No. SmartCrusher is specifically designed for JSON-style arrays and objects returned by tool calls, as implemented in the Rust core. For arbitrary plain text, markdown, or log files, you should use Kompress-base or the standard Context Manager transforms.

### Why is Kompress-base slower than SmartCrusher?

Kompress-base performs neural inference using a ModernBERT model through ONNX runtime, which requires loading model weights and running token-level classification for each block. SmartCrusher executes purely in compiled Rust code using statistical heuristics, requiring no model loading or GPU acceleration, resulting in approximately **1 ms** versus **50–200 ms** per operation.

### What happens if the Kompress-base model fails to download?

The compressor falls back to passthrough mode, returning the original text unchanged without raising an exception.

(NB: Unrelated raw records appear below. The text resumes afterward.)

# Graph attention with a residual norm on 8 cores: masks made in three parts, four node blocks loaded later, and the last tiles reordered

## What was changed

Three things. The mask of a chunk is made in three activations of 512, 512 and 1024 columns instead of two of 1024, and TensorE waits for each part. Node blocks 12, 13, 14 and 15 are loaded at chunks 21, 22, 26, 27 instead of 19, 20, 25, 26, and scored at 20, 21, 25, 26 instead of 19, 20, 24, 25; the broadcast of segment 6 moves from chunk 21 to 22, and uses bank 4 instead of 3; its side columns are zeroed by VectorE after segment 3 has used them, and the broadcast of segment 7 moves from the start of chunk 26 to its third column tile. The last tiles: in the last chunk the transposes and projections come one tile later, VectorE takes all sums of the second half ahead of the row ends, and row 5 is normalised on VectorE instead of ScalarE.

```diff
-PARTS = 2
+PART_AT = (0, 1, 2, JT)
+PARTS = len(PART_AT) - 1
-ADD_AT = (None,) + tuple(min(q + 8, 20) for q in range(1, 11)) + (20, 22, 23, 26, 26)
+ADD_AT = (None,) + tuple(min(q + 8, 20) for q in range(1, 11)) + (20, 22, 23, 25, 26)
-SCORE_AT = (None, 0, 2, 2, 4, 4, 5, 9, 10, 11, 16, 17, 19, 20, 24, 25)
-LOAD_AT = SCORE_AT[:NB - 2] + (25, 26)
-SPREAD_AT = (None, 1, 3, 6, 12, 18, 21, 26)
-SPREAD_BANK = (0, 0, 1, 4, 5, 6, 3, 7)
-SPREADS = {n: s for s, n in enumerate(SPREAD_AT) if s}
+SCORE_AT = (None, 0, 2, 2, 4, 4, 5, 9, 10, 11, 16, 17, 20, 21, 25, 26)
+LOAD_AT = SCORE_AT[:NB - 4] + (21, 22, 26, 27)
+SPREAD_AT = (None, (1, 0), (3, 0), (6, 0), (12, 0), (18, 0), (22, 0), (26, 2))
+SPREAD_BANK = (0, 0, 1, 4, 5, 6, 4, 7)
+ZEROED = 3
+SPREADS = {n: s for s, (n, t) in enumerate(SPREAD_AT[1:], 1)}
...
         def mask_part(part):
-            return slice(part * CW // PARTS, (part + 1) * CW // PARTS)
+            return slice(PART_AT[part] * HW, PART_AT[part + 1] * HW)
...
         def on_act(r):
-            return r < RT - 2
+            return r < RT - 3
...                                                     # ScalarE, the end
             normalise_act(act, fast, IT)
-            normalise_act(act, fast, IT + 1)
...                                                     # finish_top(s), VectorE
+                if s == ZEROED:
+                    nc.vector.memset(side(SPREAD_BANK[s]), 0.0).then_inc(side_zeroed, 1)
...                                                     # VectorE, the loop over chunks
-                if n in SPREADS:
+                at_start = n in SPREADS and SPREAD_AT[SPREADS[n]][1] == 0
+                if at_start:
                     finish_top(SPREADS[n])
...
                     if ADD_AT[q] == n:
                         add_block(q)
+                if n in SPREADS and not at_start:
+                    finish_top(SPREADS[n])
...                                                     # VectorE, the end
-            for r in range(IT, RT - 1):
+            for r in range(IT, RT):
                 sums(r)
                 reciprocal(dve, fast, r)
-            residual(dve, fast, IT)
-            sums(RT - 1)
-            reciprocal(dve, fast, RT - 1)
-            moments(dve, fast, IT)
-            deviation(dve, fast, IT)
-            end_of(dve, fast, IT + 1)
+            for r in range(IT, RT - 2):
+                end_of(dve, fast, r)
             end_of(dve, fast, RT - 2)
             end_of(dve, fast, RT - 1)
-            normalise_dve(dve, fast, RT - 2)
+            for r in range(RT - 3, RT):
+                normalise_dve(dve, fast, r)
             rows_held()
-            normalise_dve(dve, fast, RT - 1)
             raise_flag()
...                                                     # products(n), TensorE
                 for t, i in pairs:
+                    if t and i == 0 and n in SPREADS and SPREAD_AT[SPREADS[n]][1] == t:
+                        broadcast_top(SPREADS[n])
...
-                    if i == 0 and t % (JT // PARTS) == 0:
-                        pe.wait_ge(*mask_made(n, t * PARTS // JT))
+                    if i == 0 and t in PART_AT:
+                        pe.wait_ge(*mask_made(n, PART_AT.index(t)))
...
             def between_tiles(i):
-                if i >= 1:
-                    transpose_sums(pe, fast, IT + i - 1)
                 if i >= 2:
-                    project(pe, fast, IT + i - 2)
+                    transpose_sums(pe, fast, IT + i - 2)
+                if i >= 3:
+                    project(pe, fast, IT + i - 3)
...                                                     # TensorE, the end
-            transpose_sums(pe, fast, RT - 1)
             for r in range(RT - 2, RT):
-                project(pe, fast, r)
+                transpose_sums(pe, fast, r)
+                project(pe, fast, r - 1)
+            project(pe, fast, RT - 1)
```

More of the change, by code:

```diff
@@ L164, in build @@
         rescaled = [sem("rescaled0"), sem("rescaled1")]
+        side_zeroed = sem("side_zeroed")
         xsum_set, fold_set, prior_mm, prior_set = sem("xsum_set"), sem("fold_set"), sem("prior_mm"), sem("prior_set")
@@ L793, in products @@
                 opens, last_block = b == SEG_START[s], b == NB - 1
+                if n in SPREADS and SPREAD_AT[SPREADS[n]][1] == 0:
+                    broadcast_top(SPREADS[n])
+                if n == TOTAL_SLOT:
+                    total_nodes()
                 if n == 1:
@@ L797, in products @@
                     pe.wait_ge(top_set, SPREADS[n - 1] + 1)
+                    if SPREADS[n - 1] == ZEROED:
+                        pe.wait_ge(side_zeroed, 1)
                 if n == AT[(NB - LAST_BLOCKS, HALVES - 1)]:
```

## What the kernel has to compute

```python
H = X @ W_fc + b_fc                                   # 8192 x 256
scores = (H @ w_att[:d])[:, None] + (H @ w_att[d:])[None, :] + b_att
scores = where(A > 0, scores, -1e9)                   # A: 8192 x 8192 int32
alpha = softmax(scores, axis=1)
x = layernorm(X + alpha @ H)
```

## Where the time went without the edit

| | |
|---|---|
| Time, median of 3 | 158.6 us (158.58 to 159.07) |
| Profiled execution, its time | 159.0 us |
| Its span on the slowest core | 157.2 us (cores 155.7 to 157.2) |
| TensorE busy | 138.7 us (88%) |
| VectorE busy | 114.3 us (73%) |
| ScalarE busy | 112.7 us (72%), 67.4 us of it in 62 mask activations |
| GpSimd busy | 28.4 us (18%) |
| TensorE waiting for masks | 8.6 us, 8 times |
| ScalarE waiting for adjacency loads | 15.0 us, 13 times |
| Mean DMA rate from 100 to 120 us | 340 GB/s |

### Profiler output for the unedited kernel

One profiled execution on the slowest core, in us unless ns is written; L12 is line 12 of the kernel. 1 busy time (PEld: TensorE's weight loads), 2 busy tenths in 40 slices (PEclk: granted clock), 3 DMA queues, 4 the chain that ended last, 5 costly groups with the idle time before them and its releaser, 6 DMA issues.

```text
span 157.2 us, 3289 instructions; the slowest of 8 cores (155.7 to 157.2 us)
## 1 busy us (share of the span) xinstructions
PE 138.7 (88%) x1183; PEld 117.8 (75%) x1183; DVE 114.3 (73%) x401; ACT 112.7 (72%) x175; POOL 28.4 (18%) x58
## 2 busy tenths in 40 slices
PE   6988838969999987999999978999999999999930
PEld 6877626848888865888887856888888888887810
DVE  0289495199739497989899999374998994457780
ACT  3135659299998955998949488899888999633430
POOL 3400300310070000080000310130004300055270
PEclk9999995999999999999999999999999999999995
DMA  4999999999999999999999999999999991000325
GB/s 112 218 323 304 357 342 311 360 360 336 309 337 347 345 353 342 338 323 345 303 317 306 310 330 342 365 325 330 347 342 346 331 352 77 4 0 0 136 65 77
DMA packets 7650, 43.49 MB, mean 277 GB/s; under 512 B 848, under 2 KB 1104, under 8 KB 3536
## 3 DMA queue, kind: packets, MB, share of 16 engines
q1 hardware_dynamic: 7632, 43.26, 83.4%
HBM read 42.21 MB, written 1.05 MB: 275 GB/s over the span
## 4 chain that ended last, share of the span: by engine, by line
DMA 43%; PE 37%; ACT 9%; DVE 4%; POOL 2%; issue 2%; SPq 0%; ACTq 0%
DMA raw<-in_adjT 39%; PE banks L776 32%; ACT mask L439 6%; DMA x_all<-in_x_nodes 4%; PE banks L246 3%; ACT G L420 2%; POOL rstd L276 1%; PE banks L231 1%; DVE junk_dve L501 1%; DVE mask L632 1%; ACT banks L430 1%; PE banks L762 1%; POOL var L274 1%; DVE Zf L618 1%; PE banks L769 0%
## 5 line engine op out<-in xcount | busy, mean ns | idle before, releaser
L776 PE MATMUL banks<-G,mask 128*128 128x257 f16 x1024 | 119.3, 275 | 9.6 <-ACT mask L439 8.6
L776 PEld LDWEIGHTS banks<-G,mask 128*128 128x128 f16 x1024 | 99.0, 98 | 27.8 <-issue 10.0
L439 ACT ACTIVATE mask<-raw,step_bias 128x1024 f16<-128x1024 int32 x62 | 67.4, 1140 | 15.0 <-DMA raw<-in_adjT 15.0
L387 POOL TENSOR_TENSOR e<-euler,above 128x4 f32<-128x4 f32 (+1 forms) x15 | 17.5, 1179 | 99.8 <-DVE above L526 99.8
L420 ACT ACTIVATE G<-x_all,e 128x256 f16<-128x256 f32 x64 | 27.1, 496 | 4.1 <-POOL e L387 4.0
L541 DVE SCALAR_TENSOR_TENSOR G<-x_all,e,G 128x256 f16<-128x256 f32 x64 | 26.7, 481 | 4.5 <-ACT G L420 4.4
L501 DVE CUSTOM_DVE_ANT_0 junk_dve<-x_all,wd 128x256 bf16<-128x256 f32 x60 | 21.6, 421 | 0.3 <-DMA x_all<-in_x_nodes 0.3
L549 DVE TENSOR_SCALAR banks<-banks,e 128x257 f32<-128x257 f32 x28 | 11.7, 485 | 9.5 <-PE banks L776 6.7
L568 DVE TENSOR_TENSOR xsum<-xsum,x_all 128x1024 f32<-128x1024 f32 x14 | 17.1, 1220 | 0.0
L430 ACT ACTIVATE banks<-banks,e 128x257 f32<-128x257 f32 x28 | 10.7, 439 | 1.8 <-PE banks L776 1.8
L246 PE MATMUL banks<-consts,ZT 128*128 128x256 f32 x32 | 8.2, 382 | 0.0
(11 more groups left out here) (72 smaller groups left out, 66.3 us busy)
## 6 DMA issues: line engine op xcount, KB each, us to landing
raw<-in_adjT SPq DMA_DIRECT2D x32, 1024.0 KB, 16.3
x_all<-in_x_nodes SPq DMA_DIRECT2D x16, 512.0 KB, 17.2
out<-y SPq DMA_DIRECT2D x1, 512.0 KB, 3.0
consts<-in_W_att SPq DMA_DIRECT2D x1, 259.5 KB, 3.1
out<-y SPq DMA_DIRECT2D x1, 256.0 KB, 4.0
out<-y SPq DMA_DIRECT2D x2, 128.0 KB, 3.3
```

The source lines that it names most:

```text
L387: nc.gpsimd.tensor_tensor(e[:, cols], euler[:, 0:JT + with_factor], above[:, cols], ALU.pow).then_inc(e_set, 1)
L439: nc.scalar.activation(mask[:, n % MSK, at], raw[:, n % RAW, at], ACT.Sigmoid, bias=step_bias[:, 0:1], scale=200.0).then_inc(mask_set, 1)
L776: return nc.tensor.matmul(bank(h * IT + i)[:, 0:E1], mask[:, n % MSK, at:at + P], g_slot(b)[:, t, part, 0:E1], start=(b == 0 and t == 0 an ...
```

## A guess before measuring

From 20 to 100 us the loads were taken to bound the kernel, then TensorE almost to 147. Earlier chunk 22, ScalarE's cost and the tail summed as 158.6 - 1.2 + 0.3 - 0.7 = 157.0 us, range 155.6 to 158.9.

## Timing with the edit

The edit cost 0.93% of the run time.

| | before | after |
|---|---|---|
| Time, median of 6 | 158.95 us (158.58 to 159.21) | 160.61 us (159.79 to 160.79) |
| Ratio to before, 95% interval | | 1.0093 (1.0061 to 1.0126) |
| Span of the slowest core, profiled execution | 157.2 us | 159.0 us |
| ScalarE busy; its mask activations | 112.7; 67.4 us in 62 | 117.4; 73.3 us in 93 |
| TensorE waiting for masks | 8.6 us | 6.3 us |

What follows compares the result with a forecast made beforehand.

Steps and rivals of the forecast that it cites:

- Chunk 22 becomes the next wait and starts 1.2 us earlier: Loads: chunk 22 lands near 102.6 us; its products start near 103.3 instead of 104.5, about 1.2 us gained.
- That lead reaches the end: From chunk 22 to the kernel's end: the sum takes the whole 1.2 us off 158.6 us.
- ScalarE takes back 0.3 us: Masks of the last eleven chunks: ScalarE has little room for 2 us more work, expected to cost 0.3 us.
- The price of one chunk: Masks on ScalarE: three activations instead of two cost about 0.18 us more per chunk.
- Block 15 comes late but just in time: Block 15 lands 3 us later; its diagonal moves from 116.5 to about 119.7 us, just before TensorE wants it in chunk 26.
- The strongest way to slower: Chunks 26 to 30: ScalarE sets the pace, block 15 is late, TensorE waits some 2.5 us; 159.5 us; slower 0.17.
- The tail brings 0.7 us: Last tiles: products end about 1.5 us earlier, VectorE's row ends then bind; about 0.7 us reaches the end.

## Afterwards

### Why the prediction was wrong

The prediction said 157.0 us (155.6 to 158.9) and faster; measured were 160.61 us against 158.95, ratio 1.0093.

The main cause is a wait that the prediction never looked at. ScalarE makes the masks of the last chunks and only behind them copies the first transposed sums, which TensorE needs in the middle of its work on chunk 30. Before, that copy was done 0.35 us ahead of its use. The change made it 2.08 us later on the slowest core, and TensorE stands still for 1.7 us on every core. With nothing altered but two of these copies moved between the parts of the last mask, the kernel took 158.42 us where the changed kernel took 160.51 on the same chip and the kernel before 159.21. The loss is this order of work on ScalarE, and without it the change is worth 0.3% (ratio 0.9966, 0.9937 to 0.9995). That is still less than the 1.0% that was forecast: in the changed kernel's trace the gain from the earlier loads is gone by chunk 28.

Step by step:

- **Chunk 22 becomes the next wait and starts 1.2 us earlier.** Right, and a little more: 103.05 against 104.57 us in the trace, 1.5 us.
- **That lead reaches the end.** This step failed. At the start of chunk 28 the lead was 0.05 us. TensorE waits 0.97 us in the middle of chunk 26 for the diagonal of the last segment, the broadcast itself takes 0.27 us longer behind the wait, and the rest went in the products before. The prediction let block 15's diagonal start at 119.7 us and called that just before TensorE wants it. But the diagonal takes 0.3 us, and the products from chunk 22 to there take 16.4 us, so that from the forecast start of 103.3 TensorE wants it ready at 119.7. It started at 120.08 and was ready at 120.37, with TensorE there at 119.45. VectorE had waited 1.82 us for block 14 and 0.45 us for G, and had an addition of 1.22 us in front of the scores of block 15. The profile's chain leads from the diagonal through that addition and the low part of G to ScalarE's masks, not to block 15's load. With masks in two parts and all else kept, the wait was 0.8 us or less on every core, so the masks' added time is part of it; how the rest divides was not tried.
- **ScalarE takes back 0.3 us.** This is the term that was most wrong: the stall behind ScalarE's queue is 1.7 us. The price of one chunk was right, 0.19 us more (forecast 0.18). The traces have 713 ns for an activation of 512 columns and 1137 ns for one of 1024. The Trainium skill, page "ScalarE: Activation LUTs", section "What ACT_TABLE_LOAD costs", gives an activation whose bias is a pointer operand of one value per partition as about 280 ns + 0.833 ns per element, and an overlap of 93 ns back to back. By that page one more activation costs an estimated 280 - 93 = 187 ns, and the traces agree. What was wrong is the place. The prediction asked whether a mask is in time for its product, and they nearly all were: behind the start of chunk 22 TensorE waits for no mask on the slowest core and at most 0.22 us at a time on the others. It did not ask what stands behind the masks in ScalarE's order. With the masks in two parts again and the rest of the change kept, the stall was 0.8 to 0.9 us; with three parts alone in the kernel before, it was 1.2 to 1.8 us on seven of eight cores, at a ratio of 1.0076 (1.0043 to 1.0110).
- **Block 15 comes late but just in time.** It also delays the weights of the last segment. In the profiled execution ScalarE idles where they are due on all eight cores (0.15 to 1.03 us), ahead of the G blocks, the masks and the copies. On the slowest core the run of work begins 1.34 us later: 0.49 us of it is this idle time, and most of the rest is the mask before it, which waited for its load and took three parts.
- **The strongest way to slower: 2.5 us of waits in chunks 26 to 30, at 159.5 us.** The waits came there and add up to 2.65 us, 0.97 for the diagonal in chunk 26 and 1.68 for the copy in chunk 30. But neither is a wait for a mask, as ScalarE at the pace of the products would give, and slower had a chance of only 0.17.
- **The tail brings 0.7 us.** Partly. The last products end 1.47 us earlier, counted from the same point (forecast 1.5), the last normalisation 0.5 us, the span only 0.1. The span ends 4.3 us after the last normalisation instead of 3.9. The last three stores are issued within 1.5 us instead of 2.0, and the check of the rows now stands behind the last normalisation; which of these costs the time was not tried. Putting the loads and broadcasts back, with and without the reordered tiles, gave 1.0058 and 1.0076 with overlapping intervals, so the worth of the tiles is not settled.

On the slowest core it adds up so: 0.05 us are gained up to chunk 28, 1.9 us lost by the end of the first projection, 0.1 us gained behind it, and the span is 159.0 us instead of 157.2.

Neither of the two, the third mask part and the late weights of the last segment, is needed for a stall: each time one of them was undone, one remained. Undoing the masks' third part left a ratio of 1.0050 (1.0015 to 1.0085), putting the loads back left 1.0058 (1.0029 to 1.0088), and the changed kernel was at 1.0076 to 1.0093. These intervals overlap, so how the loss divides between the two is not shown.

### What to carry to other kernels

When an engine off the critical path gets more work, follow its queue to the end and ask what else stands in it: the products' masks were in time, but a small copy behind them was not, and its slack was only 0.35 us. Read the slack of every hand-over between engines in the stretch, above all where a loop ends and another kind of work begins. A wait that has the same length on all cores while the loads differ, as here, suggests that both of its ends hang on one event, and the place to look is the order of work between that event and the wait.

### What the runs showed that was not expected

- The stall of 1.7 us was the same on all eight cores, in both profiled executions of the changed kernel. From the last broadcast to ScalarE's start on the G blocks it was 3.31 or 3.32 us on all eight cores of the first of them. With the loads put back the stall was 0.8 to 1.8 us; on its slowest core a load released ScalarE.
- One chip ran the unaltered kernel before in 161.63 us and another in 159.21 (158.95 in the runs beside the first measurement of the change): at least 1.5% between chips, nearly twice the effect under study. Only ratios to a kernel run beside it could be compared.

This ensures pipeline stability even when ML dependencies are unavailable, though you should monitor TOIN telemetry signatures to detect when compression is skipped.

### Do I need both compressors in my Headroom pipeline?

No. SmartCrusher is included by default and handles structured JSON reduction at Stage 3. Kompress-base is optional and only necessary if you require additional compression on unstructured text content after the Context Manager stage. Most pipelines benefit from SmartCrusher alone; add Kompress-base only when processing long-form text outputs that exceed token limits.